Назначены мы были к четырем.
С Люшей мы еще дома условились, какие вопросы станем задавать, если нам не дадут дело в руки, если Вяч[еслав] Вас[ильевич] будет держать папку в руках сам, а нам позволит только задавать вопросы.
Подъехали наконец. Красивая вывеска «Приемная КГБ. Работает круглосуточно».
Я забыла написать, что Вяч[еслав] Вас[ильевич] нас предупредил: никакие документы не нужны; если спросят, куда идем — назвать его фамилию.
Вахтер — молодой — спросил. Мы назвали и вошли. Помещение с низкими креслами. Сели — народу немного. И сразу нам навстречу пришел он. Мы его узнали в один миг. Когда здоровались, я протянула ему руку (машинально), Люша — нет. Военная вы правка под модным, серым, с топорщимися плечами, костюмом. Костюм сшит плохо. Поступь начальника. Он повел нас какими-то коридорами — узкие, красная дорожка, частые повороты. Отворил перед нами дверь.
Крошечный кабинет. Стол — не письменный. Вокруг стола четыре стула, одно кресло. В углу круглая небольшая вешалка. Свету очень много — две большие лампы дневного света на потолке. Окно — или одна стенка? — плотно занавешены. Воздуха никакого.
Он протянул мне папку. Мы с Люшей сблизили стулья, стали читать вместе. Он сидел напротив (стол довольно узок) и не спускал глаз с нас обеих, особенно с меня. Отвечал на мои вопросы, глядя на меня, а на Люшины — на нее не глядя.
И вот передо мною — Митино дело. Картонная, исчирканная по переплету папка средней набитости.

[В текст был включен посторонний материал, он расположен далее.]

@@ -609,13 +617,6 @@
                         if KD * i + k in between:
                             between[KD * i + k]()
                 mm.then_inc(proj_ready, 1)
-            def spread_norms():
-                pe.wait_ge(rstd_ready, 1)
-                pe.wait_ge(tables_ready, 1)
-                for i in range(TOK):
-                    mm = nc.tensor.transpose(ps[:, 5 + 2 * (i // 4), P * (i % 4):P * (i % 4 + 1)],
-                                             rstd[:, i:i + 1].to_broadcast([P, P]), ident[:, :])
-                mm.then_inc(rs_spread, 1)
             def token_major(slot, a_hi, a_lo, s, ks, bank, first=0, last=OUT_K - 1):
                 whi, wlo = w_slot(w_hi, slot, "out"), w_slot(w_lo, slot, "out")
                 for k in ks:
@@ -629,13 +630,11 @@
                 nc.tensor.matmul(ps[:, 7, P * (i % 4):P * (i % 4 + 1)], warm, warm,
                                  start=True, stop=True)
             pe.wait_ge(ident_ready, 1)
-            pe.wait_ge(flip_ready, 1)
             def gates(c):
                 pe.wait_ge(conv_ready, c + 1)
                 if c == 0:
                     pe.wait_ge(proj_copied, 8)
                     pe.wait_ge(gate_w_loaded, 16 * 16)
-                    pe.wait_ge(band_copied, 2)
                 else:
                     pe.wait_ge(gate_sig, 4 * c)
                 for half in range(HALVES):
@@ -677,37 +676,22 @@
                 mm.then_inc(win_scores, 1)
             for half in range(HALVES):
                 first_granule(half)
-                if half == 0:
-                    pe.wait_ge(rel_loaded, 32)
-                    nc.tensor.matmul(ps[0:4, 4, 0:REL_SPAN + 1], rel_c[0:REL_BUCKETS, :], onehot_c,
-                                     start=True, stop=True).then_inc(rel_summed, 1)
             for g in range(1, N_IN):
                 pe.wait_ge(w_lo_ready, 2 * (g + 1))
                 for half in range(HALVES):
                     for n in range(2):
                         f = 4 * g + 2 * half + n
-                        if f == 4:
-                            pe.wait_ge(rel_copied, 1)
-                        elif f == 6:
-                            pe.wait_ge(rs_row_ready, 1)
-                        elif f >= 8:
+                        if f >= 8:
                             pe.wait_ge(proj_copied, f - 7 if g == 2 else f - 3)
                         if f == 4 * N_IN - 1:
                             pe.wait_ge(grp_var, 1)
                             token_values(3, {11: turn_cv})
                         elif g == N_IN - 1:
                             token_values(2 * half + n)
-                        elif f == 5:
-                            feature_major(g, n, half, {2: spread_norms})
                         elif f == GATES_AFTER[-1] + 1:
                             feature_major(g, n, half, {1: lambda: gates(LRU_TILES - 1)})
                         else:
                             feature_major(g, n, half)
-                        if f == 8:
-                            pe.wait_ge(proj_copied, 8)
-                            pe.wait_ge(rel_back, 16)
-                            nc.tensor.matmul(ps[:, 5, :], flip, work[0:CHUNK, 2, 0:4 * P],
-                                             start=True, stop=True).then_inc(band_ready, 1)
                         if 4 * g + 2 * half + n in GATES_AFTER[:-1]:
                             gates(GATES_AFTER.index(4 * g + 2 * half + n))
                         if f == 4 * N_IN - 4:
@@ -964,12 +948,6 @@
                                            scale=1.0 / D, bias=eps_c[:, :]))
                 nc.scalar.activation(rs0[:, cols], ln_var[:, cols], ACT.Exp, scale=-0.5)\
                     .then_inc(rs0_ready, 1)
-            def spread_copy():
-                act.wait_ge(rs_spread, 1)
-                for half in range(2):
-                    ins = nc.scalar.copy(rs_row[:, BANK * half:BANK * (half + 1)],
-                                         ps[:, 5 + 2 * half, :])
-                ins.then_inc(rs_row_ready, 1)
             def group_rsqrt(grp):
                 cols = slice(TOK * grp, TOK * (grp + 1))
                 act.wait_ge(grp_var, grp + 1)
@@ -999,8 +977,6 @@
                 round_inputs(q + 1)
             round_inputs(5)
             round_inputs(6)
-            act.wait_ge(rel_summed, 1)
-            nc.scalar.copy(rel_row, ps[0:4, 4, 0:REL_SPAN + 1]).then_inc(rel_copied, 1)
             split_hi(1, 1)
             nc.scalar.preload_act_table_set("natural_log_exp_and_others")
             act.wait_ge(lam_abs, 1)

Как описать то, что мы обе прочли?
Убийство с заранее обдуманным намерением.
Бумаги (начиная с ордера на арест и кончая актом о приведении приговора в исполнение). «Предварительной разработки» — то есть до следствия — нет. Спрашиваю почему? (Люша раскрыла блокнот и пишет номера листов, даты, подписи следователей.) Он: «В Ленинграде, перед войной, многое жгли. А „предварительные разработки“ всегда».